9. Please give us some suggestions about how to prevent some of the mistakes in fanfiction:
SPENDER: Don’t post drunk! TARA: Do research! Preferably correct research. MULDER: Spelling and grammar check. And check those SmartQuotes. SCULLY: A full psych evaluation before posting that epic of yours. MRS. SCULLY: Please check Gossamer before using a title. Lesser things have caused great flame wars. MRS. MULDER: Definitely check your diva-sized ego at the door and be your most creative. CANCERMAN: But remember to try and stay in character. SKINNER: And always use beta-readers. KRYCEK: And remember continuity. BILL JUNIOR: That will, after all, put you one step ahead of 1013. PENDRELL: Use the Force, and the Force will be with you. Always. FOWLEY: Again, thank you, Pendrell-Sue.

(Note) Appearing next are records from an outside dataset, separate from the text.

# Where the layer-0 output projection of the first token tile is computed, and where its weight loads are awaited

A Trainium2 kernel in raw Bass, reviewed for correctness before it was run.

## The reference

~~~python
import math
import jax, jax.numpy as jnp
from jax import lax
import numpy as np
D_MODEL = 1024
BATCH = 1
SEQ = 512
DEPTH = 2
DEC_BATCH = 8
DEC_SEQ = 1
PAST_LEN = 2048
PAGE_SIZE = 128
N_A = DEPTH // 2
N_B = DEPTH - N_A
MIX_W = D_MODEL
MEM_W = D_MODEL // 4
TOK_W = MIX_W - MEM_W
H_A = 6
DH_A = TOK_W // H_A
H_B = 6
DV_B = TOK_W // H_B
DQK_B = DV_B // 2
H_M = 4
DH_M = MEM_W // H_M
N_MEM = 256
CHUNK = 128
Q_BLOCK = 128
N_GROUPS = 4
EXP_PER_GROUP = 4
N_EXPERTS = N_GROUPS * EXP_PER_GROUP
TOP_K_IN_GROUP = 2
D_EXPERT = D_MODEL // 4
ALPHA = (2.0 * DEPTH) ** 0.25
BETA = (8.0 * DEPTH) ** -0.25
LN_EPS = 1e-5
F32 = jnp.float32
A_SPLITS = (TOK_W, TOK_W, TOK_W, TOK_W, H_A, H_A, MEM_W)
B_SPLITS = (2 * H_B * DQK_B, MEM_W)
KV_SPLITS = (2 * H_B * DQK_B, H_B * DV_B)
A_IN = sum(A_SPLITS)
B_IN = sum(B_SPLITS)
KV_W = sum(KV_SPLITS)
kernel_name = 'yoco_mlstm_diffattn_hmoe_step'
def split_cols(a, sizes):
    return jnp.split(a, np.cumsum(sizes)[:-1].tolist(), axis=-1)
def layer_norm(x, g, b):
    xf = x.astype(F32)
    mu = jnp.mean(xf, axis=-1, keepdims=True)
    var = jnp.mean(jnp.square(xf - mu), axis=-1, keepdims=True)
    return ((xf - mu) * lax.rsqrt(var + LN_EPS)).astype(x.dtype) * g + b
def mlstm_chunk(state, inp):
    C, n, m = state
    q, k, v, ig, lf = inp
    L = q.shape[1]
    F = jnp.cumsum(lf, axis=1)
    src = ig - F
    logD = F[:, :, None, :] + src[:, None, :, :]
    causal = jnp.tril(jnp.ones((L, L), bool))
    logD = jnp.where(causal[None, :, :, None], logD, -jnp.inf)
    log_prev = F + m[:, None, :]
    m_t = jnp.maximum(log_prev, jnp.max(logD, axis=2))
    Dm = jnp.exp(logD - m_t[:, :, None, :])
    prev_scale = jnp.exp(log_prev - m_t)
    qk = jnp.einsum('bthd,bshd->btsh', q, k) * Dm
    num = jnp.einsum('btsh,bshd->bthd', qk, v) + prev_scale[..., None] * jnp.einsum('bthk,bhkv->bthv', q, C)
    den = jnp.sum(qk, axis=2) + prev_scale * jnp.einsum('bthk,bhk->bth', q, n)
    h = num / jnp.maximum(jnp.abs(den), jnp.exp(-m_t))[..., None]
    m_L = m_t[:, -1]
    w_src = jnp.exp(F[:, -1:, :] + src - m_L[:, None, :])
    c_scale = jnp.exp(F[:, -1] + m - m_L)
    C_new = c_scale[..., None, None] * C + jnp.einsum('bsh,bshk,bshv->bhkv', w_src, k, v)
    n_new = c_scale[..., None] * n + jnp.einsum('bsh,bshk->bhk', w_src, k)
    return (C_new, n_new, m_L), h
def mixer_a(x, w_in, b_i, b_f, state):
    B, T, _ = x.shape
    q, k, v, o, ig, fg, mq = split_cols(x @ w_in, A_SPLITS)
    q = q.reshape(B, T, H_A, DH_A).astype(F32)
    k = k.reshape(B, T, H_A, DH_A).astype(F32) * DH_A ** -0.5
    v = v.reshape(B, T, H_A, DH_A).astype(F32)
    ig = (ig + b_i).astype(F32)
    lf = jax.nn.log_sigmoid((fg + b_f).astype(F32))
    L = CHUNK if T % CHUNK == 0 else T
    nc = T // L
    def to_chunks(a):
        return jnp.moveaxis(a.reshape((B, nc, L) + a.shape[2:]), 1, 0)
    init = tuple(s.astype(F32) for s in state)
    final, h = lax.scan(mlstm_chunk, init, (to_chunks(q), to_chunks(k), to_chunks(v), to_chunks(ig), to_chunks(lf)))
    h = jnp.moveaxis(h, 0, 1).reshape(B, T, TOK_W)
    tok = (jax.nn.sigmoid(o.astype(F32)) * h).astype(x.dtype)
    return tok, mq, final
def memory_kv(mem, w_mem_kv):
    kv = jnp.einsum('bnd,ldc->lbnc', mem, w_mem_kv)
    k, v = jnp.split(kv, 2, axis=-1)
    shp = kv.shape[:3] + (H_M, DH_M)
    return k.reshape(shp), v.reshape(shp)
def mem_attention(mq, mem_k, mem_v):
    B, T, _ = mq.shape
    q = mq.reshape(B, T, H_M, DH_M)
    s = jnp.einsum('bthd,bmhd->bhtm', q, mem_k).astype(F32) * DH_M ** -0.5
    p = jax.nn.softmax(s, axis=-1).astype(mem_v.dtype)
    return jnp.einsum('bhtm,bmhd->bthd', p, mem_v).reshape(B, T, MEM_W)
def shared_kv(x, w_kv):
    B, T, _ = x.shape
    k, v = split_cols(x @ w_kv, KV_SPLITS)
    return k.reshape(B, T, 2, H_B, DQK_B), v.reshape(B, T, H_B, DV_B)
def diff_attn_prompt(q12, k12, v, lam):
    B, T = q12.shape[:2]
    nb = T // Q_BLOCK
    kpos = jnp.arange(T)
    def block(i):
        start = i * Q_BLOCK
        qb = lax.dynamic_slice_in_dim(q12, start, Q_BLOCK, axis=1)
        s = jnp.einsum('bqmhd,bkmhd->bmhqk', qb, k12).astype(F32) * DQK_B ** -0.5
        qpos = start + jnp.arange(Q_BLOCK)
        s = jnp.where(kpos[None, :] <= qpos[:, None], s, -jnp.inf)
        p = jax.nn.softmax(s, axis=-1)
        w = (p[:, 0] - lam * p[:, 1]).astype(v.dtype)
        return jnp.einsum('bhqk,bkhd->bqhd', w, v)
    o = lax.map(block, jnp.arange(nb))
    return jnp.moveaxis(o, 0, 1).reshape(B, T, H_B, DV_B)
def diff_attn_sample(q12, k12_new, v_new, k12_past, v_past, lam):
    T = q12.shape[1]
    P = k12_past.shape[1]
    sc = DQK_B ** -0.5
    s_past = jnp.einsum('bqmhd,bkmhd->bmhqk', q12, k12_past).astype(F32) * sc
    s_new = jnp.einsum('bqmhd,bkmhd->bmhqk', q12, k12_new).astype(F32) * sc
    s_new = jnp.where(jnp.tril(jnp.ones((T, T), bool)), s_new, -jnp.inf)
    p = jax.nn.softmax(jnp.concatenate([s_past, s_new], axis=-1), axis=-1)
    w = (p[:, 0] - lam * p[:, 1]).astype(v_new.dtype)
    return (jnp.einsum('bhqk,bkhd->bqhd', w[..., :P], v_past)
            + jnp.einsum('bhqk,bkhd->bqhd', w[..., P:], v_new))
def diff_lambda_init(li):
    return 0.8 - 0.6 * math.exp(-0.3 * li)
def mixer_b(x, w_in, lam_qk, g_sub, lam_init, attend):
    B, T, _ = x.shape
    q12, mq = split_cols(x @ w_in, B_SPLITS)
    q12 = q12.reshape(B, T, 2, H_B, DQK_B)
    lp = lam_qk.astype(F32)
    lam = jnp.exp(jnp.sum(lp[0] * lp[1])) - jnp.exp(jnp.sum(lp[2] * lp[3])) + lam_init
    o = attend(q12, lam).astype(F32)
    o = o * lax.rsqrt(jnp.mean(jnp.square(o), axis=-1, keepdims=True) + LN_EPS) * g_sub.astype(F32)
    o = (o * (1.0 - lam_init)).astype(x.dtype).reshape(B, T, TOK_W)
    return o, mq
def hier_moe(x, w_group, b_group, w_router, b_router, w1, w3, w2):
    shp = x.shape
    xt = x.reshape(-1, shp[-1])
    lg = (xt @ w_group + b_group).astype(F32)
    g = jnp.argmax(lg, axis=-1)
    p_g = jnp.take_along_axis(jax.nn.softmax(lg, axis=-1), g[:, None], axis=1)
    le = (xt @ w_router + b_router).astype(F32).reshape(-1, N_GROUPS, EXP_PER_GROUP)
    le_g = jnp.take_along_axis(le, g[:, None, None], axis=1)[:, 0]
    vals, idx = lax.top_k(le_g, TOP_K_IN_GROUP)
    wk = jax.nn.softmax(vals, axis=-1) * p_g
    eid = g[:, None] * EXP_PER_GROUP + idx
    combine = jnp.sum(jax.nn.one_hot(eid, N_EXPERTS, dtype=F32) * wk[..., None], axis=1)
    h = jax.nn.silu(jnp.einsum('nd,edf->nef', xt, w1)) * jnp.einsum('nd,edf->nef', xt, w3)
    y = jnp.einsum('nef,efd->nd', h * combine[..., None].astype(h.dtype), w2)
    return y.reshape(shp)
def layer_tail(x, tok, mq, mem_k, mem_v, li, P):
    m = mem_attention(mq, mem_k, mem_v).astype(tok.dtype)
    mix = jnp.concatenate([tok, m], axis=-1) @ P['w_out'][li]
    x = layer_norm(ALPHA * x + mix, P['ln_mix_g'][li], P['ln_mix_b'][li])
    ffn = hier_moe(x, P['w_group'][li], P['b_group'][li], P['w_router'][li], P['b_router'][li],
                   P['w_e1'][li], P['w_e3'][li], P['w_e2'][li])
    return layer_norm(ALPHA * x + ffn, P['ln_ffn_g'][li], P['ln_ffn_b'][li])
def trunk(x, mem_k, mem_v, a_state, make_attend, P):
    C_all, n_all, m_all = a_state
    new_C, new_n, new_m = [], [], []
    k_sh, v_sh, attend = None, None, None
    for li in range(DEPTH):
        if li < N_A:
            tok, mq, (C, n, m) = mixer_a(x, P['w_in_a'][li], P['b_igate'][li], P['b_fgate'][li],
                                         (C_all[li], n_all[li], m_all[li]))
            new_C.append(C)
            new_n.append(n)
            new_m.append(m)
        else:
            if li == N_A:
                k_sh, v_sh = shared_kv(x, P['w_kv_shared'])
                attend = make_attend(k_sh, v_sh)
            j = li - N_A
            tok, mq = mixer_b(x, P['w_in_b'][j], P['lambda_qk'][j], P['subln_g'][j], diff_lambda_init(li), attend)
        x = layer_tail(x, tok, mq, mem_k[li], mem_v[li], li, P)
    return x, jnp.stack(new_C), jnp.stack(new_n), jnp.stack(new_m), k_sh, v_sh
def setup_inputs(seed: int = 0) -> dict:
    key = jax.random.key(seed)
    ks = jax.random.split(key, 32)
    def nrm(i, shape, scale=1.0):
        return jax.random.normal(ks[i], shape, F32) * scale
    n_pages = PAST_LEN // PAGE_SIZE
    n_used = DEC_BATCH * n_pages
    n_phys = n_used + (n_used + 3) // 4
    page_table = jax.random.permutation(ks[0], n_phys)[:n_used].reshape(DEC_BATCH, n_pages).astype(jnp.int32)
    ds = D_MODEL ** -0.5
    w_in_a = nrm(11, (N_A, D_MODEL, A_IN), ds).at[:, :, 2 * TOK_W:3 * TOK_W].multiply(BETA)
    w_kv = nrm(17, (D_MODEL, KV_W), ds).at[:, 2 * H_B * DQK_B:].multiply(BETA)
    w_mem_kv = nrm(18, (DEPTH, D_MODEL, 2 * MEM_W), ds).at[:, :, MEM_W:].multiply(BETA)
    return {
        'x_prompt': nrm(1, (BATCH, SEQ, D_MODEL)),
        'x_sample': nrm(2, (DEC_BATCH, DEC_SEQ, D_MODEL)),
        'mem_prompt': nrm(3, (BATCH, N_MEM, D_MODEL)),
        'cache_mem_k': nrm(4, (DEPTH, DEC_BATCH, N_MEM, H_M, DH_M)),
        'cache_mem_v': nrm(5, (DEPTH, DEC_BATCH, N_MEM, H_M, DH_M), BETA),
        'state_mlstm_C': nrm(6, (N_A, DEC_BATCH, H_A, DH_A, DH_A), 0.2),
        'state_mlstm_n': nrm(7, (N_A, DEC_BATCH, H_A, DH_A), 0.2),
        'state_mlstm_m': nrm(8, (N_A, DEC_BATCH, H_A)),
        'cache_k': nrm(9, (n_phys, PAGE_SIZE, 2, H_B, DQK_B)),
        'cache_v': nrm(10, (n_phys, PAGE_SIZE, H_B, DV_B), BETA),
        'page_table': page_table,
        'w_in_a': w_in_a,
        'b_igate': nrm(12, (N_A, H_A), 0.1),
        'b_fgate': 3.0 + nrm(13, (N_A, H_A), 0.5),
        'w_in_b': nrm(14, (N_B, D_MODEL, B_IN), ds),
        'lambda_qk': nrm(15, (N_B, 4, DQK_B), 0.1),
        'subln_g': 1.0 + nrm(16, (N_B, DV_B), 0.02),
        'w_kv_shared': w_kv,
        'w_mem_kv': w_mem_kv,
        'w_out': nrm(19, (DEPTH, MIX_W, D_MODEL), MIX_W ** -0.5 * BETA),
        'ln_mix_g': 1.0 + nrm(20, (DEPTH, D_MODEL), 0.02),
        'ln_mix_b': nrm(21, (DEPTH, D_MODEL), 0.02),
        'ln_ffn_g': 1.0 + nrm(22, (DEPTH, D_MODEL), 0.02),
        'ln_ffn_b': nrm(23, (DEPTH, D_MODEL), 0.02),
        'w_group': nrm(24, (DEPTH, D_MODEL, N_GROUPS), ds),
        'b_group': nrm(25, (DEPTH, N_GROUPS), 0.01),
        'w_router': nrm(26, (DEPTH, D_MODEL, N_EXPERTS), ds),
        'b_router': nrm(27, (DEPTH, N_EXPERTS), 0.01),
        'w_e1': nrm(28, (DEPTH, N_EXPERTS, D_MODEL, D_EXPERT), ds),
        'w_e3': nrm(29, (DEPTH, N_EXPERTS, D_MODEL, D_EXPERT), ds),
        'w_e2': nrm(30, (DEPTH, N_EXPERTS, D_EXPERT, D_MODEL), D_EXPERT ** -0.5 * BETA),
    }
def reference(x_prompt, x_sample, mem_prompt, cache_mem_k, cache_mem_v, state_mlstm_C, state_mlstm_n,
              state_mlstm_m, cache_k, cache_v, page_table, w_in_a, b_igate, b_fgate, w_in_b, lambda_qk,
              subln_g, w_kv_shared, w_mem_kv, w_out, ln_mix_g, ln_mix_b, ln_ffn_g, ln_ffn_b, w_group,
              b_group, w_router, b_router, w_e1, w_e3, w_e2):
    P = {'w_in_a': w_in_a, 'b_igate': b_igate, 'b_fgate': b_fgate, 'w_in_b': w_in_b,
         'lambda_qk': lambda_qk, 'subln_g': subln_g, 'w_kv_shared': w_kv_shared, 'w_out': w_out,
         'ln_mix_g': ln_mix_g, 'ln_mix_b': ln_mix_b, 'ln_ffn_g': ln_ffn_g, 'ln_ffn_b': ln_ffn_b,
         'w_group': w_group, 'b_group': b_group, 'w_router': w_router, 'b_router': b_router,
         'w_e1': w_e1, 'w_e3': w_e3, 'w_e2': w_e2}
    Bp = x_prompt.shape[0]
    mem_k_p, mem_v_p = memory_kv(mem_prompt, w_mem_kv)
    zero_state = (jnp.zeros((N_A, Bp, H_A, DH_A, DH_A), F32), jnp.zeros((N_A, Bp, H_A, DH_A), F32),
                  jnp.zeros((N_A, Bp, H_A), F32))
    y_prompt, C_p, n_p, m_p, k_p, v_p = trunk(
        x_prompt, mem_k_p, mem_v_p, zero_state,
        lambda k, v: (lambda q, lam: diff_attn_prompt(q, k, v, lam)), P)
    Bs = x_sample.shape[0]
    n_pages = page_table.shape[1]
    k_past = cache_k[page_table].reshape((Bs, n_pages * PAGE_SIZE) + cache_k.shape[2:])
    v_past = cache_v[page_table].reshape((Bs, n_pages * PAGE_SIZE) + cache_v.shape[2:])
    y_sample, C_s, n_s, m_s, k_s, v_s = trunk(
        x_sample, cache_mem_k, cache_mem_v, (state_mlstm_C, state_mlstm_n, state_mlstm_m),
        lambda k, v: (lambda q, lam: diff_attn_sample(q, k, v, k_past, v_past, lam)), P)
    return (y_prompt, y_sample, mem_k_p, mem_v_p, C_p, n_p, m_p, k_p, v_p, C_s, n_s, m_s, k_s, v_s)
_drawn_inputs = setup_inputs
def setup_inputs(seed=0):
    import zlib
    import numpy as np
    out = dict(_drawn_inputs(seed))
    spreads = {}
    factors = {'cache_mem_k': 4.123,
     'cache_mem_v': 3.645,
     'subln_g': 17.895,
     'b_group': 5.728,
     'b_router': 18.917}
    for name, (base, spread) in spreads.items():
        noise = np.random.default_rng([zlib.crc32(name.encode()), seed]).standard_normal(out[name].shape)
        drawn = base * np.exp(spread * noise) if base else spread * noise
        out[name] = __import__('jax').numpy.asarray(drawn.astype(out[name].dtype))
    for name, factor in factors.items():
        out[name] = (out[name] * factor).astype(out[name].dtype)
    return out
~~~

10. If you had just ONE wish for a fanfic, what would it be? FROHIKE: To get laid. KRYCEK: For Mulder and Scully to have kids NOT named Melissa or Samantha or William. MRS. MULDER: To stop dying in fanfiction. MRS. SCULLY: A lengthy Spender/Pendrell casefile story. SCULLY: A week’s vacation in Europe without Mulder, without romance, and without fanfic being written about it. MULDER: An Evil Dead/X-Files crossover where I got to get Bruce Campbell. Skinner: I’d like to be less surly and more of a pectoral god. CANCERMAN: I don’t have to wish. Whatever I want, I get. SPENDER: Contract renegotiation.
Well, that’s all! Thank you so much for filling out our form and please send any additional comments or suggestions to the Council at your convenience!
Love and Kisses,
The Local 1013.
P.S. Spender, for insolence you will be slashed with Chachi and Greg Brady at your earliest possible convenience. Please report to the Crossover Punishment Booth by tomorrow.